---------- Available records
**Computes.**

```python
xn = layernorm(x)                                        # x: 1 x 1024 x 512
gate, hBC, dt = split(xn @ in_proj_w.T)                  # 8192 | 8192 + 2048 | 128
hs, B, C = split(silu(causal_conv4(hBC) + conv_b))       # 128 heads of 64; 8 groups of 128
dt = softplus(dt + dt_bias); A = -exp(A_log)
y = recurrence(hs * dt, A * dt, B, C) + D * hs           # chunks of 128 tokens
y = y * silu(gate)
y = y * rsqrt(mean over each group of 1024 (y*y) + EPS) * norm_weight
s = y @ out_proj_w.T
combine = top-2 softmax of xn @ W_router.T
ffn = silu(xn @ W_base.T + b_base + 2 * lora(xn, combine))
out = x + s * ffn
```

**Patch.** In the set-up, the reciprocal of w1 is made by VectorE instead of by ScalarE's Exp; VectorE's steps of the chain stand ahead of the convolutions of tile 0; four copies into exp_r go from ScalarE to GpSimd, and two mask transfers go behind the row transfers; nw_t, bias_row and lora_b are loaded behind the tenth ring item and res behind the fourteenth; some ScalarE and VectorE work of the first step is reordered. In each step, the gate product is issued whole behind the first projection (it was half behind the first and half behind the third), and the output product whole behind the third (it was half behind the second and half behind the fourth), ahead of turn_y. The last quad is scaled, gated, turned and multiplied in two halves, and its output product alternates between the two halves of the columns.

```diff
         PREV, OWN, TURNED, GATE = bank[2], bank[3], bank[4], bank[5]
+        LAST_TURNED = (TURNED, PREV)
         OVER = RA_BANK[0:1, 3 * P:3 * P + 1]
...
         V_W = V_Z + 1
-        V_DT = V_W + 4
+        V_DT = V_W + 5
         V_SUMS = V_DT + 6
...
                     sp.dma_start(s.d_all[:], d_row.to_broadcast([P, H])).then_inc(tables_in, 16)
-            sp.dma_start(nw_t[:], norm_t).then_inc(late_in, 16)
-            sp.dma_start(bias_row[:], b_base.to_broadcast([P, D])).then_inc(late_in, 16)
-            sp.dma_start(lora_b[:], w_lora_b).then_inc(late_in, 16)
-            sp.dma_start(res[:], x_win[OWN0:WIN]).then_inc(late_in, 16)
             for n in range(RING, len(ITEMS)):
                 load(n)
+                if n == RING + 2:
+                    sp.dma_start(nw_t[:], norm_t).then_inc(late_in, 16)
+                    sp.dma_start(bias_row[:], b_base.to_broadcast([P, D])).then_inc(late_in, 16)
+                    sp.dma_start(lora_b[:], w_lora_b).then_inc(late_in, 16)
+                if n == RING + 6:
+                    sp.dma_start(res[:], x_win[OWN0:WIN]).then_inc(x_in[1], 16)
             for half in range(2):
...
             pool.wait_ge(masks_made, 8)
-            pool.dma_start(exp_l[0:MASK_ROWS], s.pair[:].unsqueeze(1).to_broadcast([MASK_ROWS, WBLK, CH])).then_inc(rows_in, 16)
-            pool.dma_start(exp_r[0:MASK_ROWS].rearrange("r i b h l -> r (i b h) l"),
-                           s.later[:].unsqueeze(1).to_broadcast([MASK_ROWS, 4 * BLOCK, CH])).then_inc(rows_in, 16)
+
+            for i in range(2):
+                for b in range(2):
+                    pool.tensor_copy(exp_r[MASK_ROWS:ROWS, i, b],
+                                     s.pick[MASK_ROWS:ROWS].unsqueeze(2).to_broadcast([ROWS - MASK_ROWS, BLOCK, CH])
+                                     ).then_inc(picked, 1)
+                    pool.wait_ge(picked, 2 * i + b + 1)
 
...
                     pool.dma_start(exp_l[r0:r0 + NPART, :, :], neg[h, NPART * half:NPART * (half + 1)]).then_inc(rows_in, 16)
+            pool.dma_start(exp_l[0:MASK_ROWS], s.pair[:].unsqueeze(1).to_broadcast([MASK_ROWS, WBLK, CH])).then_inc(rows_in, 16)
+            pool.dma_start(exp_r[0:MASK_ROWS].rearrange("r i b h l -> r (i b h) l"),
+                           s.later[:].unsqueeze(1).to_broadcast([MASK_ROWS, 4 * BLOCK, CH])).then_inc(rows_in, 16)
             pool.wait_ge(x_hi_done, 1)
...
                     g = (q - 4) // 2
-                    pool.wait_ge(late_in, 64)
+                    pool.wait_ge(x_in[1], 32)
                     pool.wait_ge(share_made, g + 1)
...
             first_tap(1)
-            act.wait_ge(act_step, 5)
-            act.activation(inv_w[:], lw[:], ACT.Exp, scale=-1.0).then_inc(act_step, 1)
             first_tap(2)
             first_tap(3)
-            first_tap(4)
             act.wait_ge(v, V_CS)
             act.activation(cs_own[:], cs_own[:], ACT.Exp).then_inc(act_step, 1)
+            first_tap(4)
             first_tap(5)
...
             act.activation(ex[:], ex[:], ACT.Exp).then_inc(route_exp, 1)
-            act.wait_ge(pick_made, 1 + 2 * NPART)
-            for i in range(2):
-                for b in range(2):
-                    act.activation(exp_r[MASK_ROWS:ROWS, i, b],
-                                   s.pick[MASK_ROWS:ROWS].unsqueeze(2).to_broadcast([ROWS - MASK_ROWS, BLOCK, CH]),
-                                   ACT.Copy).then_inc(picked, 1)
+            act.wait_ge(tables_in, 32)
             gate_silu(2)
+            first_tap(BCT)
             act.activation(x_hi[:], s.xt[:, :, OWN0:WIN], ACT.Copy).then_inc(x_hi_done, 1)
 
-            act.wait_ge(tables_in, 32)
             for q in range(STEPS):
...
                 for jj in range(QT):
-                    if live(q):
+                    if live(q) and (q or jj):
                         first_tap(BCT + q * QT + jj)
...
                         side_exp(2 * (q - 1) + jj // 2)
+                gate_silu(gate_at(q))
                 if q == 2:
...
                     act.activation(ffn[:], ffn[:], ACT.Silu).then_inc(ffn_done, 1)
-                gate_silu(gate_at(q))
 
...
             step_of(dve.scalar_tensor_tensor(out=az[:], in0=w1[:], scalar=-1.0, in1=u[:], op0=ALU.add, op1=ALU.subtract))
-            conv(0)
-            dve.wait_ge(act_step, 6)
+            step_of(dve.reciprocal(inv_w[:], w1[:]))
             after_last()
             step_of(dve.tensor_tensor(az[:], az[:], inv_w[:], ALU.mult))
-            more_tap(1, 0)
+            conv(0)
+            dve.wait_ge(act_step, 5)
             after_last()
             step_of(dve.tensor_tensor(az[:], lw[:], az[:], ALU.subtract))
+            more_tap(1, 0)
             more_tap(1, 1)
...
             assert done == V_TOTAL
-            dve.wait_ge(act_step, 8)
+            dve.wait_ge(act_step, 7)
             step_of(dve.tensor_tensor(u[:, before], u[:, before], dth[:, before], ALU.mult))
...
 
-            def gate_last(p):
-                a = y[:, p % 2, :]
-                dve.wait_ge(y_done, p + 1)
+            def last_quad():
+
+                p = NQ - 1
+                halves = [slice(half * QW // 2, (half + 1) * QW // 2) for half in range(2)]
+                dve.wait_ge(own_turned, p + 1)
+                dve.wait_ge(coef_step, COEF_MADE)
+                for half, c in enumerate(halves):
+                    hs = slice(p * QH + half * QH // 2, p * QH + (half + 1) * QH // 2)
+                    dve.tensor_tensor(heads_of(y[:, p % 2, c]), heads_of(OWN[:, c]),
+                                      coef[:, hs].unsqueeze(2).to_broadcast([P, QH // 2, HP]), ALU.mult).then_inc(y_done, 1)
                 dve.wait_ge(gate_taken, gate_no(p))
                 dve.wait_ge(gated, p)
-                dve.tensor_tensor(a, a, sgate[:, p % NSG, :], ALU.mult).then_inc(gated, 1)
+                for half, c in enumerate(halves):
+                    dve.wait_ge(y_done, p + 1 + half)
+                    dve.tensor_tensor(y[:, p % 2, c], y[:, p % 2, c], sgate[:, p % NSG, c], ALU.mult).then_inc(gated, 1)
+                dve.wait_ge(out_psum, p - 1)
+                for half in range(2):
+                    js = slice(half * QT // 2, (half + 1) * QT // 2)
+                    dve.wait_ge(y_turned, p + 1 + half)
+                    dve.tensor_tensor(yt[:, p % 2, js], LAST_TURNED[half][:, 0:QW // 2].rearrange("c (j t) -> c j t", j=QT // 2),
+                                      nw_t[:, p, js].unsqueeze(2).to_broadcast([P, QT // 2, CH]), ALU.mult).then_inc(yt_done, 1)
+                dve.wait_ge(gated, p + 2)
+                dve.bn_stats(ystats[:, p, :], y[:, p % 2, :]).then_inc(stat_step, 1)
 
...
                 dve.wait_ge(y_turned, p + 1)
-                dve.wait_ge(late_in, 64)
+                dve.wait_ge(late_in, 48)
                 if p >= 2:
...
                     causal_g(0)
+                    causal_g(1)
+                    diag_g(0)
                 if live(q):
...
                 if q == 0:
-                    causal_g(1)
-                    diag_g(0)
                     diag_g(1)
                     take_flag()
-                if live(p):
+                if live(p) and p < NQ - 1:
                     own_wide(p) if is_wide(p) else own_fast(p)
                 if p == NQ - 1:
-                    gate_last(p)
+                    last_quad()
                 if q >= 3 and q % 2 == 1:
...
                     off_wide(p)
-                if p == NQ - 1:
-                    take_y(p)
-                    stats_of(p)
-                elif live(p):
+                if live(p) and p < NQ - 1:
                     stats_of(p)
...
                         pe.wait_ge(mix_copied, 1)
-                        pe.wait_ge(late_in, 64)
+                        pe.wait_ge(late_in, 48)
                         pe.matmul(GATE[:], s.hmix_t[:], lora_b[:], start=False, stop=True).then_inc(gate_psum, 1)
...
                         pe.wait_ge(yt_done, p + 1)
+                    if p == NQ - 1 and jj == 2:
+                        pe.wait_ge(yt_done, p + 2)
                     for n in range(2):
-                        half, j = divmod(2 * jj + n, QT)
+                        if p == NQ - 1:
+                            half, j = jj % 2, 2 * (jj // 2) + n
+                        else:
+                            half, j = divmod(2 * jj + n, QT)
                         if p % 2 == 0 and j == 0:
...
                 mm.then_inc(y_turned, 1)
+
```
--------------------
Your instructions
Look for the string "PREV" in the records, and copy every line where it is found.

Written answer
         PREV, OWN, TURNED, GATE = bank[2], bank[3], bank[4], bank[5]
+        LAST_TURNED = (TURNED, PREV)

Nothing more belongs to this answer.